Source data START
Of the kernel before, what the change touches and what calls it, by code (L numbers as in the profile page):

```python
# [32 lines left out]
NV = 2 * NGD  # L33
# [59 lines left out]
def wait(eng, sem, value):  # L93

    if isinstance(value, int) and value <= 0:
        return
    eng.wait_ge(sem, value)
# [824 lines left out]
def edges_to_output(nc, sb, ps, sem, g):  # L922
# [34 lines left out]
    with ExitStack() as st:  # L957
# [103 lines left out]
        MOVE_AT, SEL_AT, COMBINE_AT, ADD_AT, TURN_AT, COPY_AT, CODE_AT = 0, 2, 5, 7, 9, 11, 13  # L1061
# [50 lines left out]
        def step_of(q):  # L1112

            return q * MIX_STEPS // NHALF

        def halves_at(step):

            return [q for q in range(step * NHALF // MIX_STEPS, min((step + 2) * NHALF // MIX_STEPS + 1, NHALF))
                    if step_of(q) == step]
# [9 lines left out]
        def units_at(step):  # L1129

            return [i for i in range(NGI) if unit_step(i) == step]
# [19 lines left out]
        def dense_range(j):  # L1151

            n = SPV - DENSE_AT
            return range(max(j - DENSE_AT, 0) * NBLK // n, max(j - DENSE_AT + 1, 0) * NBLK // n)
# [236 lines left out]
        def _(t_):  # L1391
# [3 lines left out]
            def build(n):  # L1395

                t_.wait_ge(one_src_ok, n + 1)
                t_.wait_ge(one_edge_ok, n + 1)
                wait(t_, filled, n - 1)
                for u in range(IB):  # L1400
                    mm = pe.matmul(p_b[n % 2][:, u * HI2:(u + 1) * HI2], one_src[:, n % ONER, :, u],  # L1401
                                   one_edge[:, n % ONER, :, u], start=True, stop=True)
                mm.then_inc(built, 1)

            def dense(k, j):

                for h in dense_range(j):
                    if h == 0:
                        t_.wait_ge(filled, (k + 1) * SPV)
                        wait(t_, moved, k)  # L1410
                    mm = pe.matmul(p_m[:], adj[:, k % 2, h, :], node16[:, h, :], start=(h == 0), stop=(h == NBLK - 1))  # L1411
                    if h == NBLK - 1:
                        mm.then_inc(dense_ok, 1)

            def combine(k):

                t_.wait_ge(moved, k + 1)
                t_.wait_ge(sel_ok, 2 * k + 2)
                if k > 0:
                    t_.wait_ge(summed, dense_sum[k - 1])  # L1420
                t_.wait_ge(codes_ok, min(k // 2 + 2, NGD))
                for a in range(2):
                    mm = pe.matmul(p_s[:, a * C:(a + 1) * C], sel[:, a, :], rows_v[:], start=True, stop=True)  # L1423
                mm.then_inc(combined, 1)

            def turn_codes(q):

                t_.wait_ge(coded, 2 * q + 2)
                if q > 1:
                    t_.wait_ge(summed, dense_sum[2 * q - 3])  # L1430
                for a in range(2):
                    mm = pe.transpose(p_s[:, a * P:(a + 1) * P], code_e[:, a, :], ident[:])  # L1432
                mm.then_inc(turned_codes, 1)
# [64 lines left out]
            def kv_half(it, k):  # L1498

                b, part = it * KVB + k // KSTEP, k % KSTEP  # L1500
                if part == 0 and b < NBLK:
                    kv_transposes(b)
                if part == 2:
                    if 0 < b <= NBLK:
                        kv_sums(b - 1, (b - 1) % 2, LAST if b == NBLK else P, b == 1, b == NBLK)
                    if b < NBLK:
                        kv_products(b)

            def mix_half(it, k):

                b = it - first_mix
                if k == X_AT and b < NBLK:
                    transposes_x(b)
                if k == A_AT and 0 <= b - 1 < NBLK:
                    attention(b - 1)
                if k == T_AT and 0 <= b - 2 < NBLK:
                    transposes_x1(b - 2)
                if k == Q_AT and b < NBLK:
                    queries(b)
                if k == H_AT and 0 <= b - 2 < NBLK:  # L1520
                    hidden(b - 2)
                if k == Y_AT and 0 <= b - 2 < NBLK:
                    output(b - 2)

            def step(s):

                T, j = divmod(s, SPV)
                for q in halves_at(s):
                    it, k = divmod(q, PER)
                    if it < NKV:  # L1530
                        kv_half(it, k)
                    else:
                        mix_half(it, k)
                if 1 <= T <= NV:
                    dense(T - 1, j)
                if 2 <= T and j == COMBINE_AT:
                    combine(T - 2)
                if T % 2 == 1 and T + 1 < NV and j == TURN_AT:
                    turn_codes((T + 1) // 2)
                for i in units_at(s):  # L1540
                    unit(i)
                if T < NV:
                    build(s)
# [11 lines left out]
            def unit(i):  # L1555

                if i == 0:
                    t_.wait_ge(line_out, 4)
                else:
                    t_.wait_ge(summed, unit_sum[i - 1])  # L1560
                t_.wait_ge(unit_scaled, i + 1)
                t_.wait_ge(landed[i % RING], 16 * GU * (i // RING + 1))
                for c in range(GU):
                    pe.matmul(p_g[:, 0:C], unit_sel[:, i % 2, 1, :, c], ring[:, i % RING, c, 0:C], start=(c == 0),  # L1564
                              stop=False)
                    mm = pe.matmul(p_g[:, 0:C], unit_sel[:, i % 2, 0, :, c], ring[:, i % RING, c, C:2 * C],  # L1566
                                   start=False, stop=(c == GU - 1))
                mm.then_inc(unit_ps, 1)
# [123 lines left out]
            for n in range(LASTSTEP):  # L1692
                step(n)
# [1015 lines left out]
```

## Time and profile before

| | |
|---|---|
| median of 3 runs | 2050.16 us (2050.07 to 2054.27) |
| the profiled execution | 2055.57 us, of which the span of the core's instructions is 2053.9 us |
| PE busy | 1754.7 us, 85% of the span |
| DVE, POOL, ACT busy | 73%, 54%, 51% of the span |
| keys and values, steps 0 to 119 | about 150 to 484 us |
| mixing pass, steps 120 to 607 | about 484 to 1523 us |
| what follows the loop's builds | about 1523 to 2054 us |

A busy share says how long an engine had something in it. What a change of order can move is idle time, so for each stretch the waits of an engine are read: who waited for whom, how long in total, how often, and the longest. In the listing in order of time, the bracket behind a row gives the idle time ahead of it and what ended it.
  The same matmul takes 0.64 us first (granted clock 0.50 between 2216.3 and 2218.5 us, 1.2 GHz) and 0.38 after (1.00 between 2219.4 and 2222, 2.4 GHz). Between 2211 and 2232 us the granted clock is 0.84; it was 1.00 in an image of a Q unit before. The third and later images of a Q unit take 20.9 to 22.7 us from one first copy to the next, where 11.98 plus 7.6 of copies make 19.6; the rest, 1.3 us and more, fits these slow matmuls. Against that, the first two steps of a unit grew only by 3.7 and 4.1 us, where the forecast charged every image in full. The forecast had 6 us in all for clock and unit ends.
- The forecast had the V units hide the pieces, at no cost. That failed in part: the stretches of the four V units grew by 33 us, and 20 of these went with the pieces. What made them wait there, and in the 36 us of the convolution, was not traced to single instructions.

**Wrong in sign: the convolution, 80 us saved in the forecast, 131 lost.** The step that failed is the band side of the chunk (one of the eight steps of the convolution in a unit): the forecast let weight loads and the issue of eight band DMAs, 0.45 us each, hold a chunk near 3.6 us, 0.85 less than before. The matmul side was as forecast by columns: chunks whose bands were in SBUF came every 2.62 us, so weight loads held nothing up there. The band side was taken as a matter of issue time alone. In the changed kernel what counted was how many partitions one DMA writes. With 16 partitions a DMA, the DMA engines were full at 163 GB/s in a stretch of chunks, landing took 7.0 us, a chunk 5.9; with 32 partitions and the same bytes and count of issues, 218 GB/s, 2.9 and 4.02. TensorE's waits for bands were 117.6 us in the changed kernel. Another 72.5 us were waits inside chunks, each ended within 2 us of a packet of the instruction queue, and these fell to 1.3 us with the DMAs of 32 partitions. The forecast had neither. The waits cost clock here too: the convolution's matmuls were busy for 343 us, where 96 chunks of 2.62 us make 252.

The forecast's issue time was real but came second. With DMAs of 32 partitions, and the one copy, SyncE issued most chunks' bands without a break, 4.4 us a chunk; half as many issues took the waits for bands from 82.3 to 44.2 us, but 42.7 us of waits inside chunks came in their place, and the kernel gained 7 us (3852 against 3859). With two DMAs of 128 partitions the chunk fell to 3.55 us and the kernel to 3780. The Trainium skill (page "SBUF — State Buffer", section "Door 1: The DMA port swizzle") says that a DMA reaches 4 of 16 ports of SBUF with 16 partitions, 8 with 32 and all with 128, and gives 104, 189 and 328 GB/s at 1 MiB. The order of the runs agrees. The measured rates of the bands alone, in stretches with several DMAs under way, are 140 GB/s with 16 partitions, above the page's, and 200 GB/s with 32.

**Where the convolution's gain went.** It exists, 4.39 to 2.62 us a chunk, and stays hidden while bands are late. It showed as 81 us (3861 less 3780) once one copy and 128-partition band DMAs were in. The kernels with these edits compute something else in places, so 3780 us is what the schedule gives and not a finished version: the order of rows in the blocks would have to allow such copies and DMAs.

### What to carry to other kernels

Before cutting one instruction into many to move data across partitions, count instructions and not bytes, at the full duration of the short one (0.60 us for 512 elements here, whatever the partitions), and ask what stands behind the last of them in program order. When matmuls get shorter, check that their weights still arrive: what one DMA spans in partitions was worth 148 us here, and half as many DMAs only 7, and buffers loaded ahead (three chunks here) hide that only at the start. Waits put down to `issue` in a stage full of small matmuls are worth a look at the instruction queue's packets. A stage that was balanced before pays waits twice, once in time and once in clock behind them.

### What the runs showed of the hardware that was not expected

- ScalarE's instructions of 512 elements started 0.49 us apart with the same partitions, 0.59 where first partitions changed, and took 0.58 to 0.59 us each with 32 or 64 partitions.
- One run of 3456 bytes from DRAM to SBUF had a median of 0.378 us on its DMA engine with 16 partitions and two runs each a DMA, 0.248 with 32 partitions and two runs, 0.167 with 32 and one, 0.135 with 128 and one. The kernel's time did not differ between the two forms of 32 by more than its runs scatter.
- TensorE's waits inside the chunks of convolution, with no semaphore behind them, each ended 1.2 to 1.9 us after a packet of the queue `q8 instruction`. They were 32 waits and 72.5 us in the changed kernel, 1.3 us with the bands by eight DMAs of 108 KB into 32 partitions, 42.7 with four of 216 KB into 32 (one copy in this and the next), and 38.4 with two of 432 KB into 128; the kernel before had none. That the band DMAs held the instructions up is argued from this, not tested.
Source data END
> **What you are asked to do**:
Scan the records above for the word "median". Show each line in which it appears.

> **Reply to the exercise**:
| median of 3 runs | 2050.16 us (2050.07 to 2054.27) |
- One run of 3456 bytes from DRAM to SBUF had a median of 0.378 us on its DMA engine with 16 partitions and two runs each a DMA, 0.248 with 32 partitions and two runs, 0.167 with 32 and one, 0.135 with 128 and one. The kernel's time did not differ between the two forms of 32 by more than its runs scatter.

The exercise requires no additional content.